◆ **MATERIAL FOR THIS EXERCISE**:
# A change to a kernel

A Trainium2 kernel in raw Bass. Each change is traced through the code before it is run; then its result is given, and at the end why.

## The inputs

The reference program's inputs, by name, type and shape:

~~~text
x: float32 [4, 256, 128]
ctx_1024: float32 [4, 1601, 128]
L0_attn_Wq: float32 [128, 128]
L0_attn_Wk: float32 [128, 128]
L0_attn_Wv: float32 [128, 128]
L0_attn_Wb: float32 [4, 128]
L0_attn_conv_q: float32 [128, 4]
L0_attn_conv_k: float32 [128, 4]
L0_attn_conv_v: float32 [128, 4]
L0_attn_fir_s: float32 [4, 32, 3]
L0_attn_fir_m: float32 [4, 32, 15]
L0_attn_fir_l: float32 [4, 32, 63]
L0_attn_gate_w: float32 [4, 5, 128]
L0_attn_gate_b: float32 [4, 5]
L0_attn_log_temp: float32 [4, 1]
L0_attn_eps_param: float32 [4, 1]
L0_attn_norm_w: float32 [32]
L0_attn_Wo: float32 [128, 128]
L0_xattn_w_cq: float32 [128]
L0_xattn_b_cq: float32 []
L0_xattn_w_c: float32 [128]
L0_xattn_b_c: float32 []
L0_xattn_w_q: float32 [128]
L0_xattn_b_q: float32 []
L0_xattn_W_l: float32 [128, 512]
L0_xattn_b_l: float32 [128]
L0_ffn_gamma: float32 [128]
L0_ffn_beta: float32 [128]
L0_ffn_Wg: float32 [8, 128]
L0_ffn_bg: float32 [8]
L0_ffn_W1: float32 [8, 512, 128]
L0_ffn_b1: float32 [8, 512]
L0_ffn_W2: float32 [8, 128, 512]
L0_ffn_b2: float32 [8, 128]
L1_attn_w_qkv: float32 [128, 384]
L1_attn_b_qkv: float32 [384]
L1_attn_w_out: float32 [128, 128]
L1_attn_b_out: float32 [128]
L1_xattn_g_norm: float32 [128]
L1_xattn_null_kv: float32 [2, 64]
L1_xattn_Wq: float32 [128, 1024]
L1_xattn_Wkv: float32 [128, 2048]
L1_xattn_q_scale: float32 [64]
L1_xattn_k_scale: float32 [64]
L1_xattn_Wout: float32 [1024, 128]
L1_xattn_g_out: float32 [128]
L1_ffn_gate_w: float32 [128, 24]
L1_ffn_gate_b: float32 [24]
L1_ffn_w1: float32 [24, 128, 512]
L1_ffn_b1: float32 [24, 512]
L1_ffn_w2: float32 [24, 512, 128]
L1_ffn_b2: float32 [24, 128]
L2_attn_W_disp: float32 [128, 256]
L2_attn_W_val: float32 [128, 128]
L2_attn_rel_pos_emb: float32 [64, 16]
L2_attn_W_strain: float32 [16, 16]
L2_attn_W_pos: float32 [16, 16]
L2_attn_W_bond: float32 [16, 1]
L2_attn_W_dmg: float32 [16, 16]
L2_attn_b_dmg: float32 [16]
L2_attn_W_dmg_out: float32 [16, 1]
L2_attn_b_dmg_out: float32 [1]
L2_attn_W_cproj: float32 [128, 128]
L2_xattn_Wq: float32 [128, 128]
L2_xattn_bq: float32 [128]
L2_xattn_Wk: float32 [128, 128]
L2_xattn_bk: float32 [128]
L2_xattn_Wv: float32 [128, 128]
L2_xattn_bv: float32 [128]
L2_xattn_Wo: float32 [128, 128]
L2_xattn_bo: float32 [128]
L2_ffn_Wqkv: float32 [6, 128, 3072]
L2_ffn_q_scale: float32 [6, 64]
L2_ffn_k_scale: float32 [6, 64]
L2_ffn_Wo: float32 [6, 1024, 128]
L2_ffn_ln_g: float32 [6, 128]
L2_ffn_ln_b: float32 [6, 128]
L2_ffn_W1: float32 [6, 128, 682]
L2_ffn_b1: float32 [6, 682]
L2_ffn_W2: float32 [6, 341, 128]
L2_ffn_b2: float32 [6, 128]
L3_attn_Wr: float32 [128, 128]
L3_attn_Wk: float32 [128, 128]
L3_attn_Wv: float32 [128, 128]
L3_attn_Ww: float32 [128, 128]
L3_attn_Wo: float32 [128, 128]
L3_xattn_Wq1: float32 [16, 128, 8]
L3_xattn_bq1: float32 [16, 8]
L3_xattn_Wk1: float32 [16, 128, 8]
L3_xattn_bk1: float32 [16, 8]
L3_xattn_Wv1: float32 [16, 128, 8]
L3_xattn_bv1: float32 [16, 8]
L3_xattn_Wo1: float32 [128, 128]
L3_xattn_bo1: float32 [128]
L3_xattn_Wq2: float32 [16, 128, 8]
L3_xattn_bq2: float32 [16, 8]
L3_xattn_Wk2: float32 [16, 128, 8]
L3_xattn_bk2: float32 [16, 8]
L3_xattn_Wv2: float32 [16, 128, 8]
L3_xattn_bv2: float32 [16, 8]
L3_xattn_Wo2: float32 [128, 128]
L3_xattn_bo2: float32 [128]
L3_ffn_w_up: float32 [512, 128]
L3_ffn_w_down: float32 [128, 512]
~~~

◆ **TASK INSTRUCTIONS**: Restate all of the entries above precisely.

◆ **RESULT**:
# A change to a kernel

A Trainium2 kernel in raw Bass. Each change is traced through the code before it is run; then its result is given, and at the end why.

## The inputs

The reference program's inputs, by name, type and shape:

~~~text
x: float32 [4, 256, 128]
ctx_1024: float32 [4, 1601, 128]
L0_attn_Wq: float32 [128, 128]
L0_attn_Wk: float32 [128, 128]
L0_attn_Wv: float32 [128, 128]
L0_attn_Wb: float32 [4, 128]
L0_attn_conv_q: float32 [128, 4]
L0_attn_conv_k: float32 [128, 4]
L0_attn_conv_v: float32 [128, 4]
L0_attn_fir_s: float32 [4, 32, 3]
L0_attn_fir_m: float32 [4, 32, 15]
L0_attn_fir_l: float32 [4, 32, 63]
L0_attn_gate_w: float32 [4, 5, 128]
L0_attn_gate_b: float32 [4, 5]
L0_attn_log_temp: float32 [4, 1]
L0_attn_eps_param: float32 [4, 1]
L0_attn_norm_w: float32 [32]
L0_attn_Wo: float32 [128, 128]
L0_xattn_w_cq: float32 [128]
L0_xattn_b_cq: float32 []
L0_xattn_w_c: float32 [128]
L0_xattn_b_c: float32 []
L0_xattn_w_q: float32 [128]
L0_xattn_b_q: float32 []
L0_xattn_W_l: float32 [128, 512]
L0_xattn_b_l: float32 [128]
L0_ffn_gamma: float32 [128]
L0_ffn_beta: float32 [128]
L0_ffn_Wg: float32 [8, 128]
L0_ffn_bg: float32 [8]
L0_ffn_W1: float32 [8, 512, 128]
L0_ffn_b1: float32 [8, 512]
L0_ffn_W2: float32 [8, 128, 512]
L0_ffn_b2: float32 [8, 128]
L1_attn_w_qkv: float32 [128, 384]
L1_attn_b_qkv: float32 [384]
L1_attn_w_out: float32 [128, 128]
L1_attn_b_out: float32 [128]
L1_xattn_g_norm: float32 [128]
L1_xattn_null_kv: float32 [2, 64]
L1_xattn_Wq: float32 [128, 1024]
L1_xattn_Wkv: float32 [128, 2048]
L1_xattn_q_scale: float32 [64]
L1_xattn_k_scale: float32 [64]
L1_xattn_Wout: float32 [1024, 128]
L1_xattn_g_out: float32 [128]
L1_ffn_gate_w: float32 [128, 24]
L1_ffn_gate_b: float32 [24]
L1_ffn_w1: float32 [24, 128, 512]
L1_ffn_b1: float32 [24, 512]
L1_ffn_w2: float32 [24, 512, 128]
L1_ffn_b2: float32 [24, 128]
L2_attn_W_disp: float32 [128, 256]
L2_attn_W_val: float32 [128, 128]
L2_attn_rel_pos_emb: float32 [64, 16]
L2_attn_W_strain: float32 [16, 16]
L2_attn_W_pos: float32 [16, 16]
L2_attn_W_bond: float32 [16, 1]
L2_attn_W_dmg: float32 [16, 16]
L2_attn_b_dmg: float32 [16]
L2_attn_W_dmg_out: float32 [16, 1]
L2_attn_b_dmg_out: float32 [1]
L2_attn_W_cproj: float32 [128, 128]
L2_xattn_Wq: float32 [128, 128]
L2_xattn_bq: float32 [128]
L2_xattn_Wk: float32 [128, 128]
L2_xattn_bk: float32 [128]
L2_xattn_Wv: float32 [128, 128]
L2_xattn_bv: float32 [128]
L2_xattn_Wo: float32 [128, 128]
L2_xattn_bo: float32 [128]
L2_ffn_Wqkv: float32 [6, 128, 3072]
L2_ffn_q_scale: float32 [6, 64]
L2_ffn_k_scale: float32 [6, 64]
L2_ffn_Wo: float32 [6, 1024, 128]
L2_ffn_ln_g: float32 [6, 128]
L2_ffn_ln_b: float32 [6, 128]
L2_ffn_W1: float32 [6, 128, 682]
L2_ffn_b1: float32 [6, 682]
L2_ffn_W2: float32 [6, 341, 128]
L2_ffn_b2: float32 [6, 128]
L3_attn_Wr: float32 [128, 128]
L3_attn_Wk: float32 [128, 128]
L3_attn_Wv: float32 [128, 128]
L3_attn_Ww: float32 [128, 128]
L3_attn_Wo: float32 [128, 128]
L3_xattn_Wq1: float32 [16, 128, 8]
L3_xattn_bq1: float32 [16, 8]
L3_xattn_Wk1: float32 [16, 128, 8]
L3_xattn_bk1: float32 [16, 8]
L3_xattn_Wv1: float32 [16, 128, 8]
L3_xattn_bv1: float32 [16, 8]
L3_xattn_Wo1: float32 [128, 128]
L3_xattn_bo1: float32 [128]
L3_xattn_Wq2: float32 [16, 128, 8]
L3_xattn_bq2: float32 [16, 8]
L3_xattn_Wk2: float32 [16, 128, 8]
L3_xattn_bk2: float32 [16, 8]
L3_xattn_Wv2: float32 [16, 128, 8]
L3_xattn_bv2: float32 [16, 8]
L3_xattn_Wo2: float32 [128, 128]
L3_xattn_bo2: float32 [128]
L3_ffn_w_up: float32 [512, 128]
L3_ffn_w_down: float32 [128, 512]
~~~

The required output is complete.